Monday, September 12, 2011

The best thing one can do...

...when it's raining is to let it rain" Henry Wadsworth Longfellow

The world is a beautiful place.

Yesterday, I walked to the Marriott Center to catch a CES Fireside given by Elder Oaks. Walking there, I was struck by how pretty BYU can be when seen from a different perspective. Each day at school, I take the same path from my apartment to the SWKT, passing the same stretches of grass & buildings & trees. You get used to it after a while, & start to forget to notice things. Well, this time, I took a stroll on the opposite side of campus, & enjoyed the little hills and paths strung along the lower campus buildings. It had been years since I'd taken the time to walk through there, as I am usually in a rush to get somewhere on campus. I wish I could have spent more time walking around. After an hour spent indoors engaged in some sweet spiritual osmosis, we walked outside to find that the grey clouds that had been rolling by overhead previously were now sharing their own 'message'...

I love the rain. It's probably my favorite type of weather phenomenon. Without a care for what the downpour, I gladly embraced the cool feel of each drop as it played against my skin. & hair. & dress. Most of the girls I saw were hunched down, trying to cover their heads with their purses, and scampering as fast as they could to get out of the elements. It made me laugh. Why run from something so wonderful, so amazing, so full of life as rain? I knew when I saw the wet sidewalk outside of the Marriott that I was not going to make it home dry. Yet I saw it as it an excellent adventure, an opportunity to enjoy campus once again from a different perspective.

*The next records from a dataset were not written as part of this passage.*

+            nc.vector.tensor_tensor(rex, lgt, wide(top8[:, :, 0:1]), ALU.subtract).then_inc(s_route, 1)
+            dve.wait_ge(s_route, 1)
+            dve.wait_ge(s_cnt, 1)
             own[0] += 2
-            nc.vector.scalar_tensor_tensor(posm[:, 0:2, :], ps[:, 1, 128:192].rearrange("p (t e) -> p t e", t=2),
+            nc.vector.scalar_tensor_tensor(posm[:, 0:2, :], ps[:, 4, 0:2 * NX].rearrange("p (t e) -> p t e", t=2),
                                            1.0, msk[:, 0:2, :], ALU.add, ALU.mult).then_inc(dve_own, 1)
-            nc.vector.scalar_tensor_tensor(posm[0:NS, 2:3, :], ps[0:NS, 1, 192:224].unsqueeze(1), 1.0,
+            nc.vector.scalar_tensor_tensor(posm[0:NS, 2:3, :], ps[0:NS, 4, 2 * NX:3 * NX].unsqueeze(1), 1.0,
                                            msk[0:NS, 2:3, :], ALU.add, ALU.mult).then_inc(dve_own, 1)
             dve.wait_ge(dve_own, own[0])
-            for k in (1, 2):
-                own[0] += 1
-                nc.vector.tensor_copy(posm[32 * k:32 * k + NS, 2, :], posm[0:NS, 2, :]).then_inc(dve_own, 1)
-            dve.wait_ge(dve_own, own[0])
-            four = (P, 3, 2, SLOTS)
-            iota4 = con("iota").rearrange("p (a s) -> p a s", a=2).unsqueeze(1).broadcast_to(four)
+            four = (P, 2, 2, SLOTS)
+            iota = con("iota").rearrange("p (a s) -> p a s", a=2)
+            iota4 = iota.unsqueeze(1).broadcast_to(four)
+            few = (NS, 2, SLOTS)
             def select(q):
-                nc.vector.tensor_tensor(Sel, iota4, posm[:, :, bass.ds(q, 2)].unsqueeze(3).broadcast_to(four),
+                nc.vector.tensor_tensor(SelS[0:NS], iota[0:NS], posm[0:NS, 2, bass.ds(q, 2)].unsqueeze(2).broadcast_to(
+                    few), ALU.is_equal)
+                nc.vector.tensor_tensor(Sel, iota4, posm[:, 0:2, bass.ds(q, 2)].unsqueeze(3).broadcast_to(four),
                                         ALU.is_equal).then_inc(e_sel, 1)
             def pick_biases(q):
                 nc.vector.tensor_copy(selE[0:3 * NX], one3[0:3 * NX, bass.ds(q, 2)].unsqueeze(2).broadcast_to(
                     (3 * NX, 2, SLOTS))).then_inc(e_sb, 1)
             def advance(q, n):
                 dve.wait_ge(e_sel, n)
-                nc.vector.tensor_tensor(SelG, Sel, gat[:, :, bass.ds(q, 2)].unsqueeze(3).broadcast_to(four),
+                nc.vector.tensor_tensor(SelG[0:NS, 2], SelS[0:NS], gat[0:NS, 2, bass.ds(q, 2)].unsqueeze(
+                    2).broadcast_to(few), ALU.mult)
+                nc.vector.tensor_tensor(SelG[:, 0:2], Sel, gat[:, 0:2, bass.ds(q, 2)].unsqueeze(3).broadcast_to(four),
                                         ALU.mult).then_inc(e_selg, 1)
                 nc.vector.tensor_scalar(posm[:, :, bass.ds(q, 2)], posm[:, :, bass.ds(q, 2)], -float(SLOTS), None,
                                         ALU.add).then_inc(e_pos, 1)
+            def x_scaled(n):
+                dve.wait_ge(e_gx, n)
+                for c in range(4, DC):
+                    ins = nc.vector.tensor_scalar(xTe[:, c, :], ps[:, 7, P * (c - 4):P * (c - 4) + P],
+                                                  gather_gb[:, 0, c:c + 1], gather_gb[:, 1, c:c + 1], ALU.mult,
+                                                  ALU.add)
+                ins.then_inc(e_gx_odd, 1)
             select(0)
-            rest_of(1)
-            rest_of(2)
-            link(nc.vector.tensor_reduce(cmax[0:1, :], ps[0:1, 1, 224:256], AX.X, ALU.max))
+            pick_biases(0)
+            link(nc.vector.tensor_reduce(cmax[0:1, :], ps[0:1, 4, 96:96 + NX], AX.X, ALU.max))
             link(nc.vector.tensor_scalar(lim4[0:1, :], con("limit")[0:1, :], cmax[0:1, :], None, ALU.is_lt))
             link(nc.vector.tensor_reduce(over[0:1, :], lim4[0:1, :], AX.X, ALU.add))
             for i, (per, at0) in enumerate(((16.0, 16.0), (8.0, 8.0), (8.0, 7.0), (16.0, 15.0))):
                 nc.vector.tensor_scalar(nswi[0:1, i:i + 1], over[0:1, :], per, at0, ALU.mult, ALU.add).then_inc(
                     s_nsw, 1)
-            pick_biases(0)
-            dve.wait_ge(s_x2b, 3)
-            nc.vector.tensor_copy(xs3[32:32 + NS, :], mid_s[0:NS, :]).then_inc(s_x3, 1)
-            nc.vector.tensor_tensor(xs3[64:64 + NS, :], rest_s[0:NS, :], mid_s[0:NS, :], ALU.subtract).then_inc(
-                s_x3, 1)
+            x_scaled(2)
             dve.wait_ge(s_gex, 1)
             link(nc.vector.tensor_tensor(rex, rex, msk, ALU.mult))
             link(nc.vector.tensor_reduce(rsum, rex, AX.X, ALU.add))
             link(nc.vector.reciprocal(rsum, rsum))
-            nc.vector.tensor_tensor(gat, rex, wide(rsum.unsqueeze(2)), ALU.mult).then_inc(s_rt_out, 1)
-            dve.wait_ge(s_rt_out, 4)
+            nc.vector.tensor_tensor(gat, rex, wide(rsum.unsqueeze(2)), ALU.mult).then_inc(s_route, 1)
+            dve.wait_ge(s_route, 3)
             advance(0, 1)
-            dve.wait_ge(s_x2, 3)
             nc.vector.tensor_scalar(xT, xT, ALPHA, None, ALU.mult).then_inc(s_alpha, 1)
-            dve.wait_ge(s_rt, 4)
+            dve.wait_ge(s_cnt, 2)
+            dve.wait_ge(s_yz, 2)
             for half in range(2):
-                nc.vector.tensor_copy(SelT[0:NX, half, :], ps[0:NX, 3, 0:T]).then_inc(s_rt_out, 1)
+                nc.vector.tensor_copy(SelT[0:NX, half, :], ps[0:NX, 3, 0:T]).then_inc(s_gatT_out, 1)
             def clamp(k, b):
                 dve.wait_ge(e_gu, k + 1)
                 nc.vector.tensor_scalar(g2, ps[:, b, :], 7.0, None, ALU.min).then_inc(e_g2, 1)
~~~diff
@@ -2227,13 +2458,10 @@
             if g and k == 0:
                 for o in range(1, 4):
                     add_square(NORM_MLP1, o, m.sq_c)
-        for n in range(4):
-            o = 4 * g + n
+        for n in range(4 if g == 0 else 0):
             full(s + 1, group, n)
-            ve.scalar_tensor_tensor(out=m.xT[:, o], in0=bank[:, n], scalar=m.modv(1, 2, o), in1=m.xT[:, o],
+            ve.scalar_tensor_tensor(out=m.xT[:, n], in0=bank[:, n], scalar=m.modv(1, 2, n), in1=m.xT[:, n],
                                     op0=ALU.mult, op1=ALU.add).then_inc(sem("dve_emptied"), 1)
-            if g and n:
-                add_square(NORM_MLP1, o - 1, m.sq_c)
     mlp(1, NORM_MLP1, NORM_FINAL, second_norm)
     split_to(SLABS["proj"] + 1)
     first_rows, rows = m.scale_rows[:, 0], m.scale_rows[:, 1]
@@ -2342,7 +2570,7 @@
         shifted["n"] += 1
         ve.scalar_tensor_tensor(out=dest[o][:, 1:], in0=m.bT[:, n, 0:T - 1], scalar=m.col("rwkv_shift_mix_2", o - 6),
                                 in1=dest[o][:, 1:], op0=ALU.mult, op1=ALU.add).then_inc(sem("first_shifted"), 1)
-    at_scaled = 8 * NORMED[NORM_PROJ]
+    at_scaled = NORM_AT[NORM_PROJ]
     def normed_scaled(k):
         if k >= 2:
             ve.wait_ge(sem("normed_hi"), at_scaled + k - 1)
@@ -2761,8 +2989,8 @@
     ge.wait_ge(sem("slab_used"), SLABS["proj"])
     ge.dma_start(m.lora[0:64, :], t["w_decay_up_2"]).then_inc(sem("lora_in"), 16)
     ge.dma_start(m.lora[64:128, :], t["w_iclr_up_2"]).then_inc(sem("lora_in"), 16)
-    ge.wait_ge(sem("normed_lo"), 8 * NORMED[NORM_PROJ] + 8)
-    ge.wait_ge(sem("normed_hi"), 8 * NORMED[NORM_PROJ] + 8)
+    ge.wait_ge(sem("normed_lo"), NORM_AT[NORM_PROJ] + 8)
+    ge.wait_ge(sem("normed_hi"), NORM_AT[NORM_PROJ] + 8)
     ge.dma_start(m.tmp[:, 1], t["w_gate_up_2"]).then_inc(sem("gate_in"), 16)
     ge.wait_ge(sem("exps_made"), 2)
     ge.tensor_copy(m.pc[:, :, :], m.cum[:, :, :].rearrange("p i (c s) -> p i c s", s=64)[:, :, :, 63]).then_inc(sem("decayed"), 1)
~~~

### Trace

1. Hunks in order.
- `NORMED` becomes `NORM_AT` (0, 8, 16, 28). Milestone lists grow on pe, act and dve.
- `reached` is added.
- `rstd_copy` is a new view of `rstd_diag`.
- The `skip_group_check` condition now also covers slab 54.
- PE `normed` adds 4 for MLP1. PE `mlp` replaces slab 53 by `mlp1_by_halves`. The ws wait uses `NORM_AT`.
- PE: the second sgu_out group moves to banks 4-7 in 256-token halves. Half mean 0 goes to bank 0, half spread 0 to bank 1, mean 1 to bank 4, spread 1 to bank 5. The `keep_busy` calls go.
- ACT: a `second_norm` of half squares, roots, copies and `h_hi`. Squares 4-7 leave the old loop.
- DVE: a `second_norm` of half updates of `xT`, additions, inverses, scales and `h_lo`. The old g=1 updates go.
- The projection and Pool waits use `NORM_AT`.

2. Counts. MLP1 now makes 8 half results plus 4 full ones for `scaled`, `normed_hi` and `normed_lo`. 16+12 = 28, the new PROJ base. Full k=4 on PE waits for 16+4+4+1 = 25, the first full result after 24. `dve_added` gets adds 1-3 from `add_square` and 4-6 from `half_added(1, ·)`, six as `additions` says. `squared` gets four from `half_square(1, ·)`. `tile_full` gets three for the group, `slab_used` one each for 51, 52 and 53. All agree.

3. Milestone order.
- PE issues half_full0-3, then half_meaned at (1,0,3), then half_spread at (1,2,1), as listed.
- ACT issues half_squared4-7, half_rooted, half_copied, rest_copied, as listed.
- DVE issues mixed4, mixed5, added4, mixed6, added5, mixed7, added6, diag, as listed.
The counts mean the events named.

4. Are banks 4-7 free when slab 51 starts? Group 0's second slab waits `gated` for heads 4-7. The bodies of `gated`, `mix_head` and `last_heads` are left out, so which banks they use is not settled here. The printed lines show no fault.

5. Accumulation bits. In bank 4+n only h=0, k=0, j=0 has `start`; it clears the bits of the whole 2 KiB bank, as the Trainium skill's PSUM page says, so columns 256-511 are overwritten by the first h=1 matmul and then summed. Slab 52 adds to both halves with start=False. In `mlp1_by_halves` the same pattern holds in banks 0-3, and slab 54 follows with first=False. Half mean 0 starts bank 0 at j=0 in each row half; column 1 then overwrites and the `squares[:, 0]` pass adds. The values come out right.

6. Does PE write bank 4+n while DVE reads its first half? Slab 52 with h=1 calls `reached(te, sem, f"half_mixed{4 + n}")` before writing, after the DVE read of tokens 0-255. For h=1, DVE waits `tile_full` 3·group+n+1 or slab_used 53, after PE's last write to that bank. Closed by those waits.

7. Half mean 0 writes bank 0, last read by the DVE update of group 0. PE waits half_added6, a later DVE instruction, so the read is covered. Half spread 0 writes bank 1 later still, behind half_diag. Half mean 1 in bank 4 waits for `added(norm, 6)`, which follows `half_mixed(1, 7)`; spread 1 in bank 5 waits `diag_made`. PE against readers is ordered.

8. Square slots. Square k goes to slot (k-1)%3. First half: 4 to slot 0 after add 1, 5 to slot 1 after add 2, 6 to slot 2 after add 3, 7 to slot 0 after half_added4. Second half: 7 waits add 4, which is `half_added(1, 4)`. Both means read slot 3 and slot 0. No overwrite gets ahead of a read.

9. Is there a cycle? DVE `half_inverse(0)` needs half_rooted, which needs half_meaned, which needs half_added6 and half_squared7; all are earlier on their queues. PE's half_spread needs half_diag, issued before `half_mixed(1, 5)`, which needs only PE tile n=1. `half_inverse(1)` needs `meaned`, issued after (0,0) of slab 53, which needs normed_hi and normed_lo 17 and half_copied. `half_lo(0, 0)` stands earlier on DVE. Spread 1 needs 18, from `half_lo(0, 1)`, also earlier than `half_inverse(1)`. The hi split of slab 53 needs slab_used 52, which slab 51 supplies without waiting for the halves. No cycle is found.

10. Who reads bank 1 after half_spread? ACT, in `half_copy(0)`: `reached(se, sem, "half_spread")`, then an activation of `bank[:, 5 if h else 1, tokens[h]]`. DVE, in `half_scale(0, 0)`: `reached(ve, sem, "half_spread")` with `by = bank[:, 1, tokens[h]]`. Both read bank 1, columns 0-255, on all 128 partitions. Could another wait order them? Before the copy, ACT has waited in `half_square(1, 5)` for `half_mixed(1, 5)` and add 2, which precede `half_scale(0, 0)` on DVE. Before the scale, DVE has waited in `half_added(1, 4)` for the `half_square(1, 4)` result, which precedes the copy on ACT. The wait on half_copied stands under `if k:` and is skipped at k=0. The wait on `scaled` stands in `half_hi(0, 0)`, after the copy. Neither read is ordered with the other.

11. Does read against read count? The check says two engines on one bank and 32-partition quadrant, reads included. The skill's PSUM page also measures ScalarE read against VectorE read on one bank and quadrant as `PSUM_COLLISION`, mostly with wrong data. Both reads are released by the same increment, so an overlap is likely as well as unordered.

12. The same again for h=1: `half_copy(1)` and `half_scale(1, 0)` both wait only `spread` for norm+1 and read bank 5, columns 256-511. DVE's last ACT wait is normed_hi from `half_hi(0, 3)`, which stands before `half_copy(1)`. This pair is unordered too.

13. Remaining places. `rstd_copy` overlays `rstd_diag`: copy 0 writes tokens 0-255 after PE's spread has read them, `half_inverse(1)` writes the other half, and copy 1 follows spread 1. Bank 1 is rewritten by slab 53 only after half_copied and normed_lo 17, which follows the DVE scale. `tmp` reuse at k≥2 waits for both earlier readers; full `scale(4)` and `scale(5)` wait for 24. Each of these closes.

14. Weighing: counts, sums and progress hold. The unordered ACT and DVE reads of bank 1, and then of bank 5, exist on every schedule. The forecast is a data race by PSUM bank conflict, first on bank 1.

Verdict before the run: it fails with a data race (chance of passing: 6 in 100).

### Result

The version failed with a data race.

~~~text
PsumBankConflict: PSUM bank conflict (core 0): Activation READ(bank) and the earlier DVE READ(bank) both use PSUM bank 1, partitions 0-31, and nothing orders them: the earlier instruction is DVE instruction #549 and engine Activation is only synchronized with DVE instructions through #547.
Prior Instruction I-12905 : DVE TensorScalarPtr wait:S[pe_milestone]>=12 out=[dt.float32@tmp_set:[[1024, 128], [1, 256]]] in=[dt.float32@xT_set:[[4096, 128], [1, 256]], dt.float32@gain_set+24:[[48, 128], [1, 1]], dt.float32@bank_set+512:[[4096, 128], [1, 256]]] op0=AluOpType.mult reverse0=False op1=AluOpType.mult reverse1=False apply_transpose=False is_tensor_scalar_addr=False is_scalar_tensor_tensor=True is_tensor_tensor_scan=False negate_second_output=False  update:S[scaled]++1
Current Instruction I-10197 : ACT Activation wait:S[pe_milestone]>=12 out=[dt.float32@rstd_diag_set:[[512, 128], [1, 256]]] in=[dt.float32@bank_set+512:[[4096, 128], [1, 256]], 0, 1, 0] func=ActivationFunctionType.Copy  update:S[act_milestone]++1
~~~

That, & based off of the distance that I had to walk from the Marriott to home, I figured that the marginal effect of a few minutes shaved off of my journey would be insignificant to how wet I would become...

Anyway, while walking through "the most romantic part of campus", it got me to thinking of those places and areas that fascinate me the most. Namely, downtown districts, be they in cities with towering skyscrapers, or small towns that have old buildings that make you feel like you've walked into the 1950s. I love rusty old cars parked next to fields the color of gold, & barns that should have been painted 15 years ago. Old factories, train tracks in the country, & anywhere that has a lot of trees. For me, nature does its part, & the man-made additions serve to compliment the environs... I think that, really, it's those imperfections in the buildings, the rust, the weathered bricks, the overgrown grass, the dirt roads, that give it the beauty... It's as if nature is saying that she wants to add her own brushstroke on the works of art we set upon the world.

I've always wanted to move to someplace green. My friends in high school knew that while I didn't really have solid plans on career path, as most anything would suit me fine, I was constantly dreaming of my green land. Maybe I'll find it there, if my work/family is heading in that direction, but maybe not. Who knows, perhaps I'll get an awesome job offer or "family offer" to someplace like Arizona, New Mexico, Nevada, or someplace just as hot & full of desert. & dessert...? Either way, I decided this summer that you need to find ways to love the place you're in, which includes weather conditions that might not seem like too much fun at first. If I can find the joy in the rain, why can't I find the joy in the brilliantly hot sun?